Anlaşma, parlamento ve başkanlık seçimlerine hazırlanmayı üstlenecek olan ulusal birlik hükümetinin kurulmasını içeriyor, ancak bu hükümetin başka görevleri olup olmayacağı açıkça belirtilmemiş. Burada bir soru daha ortaya çıkıyor: Uygulama noktasında birlik hükümetiyle Ramallah yönetimi arasında günlük idari işlerin yürütülmesinin yanı sıra politikaların belirlenme yönteminde de bir çatışma yaşanacak mı?
‘Hamas-Fetih-Oslo’ üçgeni
Uzlaşı çabalarının uzun zamandır geciktiği biliniyor. Bu gecikmenin sebebi, hayati konulardaki ilkesel anlaşmazlık. Bu anlaşmazlıkların başında da Fetih yönetiminin ısrar ettiği üzere, Hamas’ın İsrail’i Oslo anlaşmalarına bağlı kalarak tanıması konusundaki tartışma geliyor. Şu an bu uzlaşı, hayali ve ilkesel olarak gerçekleşmiş durumda ve bu anlaşmazlığın iki grup arasında uzlaşma formülüne varılarak aşıldığı ifade ediliyor. Formüle de ‘anlaşma tutanağı’ adı verildi. Bu anlaşma tutanağının ayrıntılarını ve pratikte başarı ihtimalini bilemiyoruz, ancak mevcut şartların düşünülmesi bizleri şaşırtıyor. Bu şaşkınlık, Filistin lideri Mahmud Abbas’ın anlaşmanın imzalanmasından sonra yaptığı açıklamalar sebebiyle daha da artıyor. Abbas, Filistin’in siyasi meselelerinin beklenen birlik hükümetinin değil, Filistin Kurtuluş Örgütü’nün işi olduğunu ifade etti. Hamas’sa, FKÖ üyesi değil; bundan iki gözlem çıkarılabilir: Birincisi, anlaşma, FKÖ’nün halkın gerçek temsilcisi olmasını sağlayacak biçimde yeniden yapılandırılmasını öngören bir madde içermiyor. İkincisi, ulusal birlik hükümeti çerçevesinde Hamas’ın İsrail işgaline karşı siyasi ve diplomatik direniş için ortak ulusal stratejinin belirlenmesinde önemli rolü olmayacak.

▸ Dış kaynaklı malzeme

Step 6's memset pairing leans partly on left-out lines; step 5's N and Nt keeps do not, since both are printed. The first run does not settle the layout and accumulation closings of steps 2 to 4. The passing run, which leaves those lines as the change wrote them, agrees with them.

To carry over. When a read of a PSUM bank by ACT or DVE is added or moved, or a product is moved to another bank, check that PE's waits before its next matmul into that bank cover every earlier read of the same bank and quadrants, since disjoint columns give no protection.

Bu bağlamda Abbas’ın anlaşmadan birkaç gün önce Filistin intifadasına izin vermeyeceğini açıklaması şaşırtıcıydı. Bu açıklama, Abbas’ın Fetih hareketinin lideri olarak Filistin devlet başkanlığına gelmesinden bu yana olan değişmez siyasi çizgisiyle tamamen uyuşmasına rağmen, Hamas’ın işgale karşı birincil yöntem olarak silahlı mücadele yönündeki eğilimiyle çelişmekte. Bu noktadan hareketle, ayrıntılı bir sorular serisi baş gösteriyor. Hamas’la Fetih arasındaki uzlaşının gölgesinde, Filistin yönetiminin işgal yönetimiyle güvenlik koordinasyon operasyonları sürecek mi? Filistin yönetimine bağlı güvenlik organları Batı Şeria’nın dört bir yanında vatandaşları tutuklama yönündeki mutlak yetkilerini kullanmayı sürdürecek mi?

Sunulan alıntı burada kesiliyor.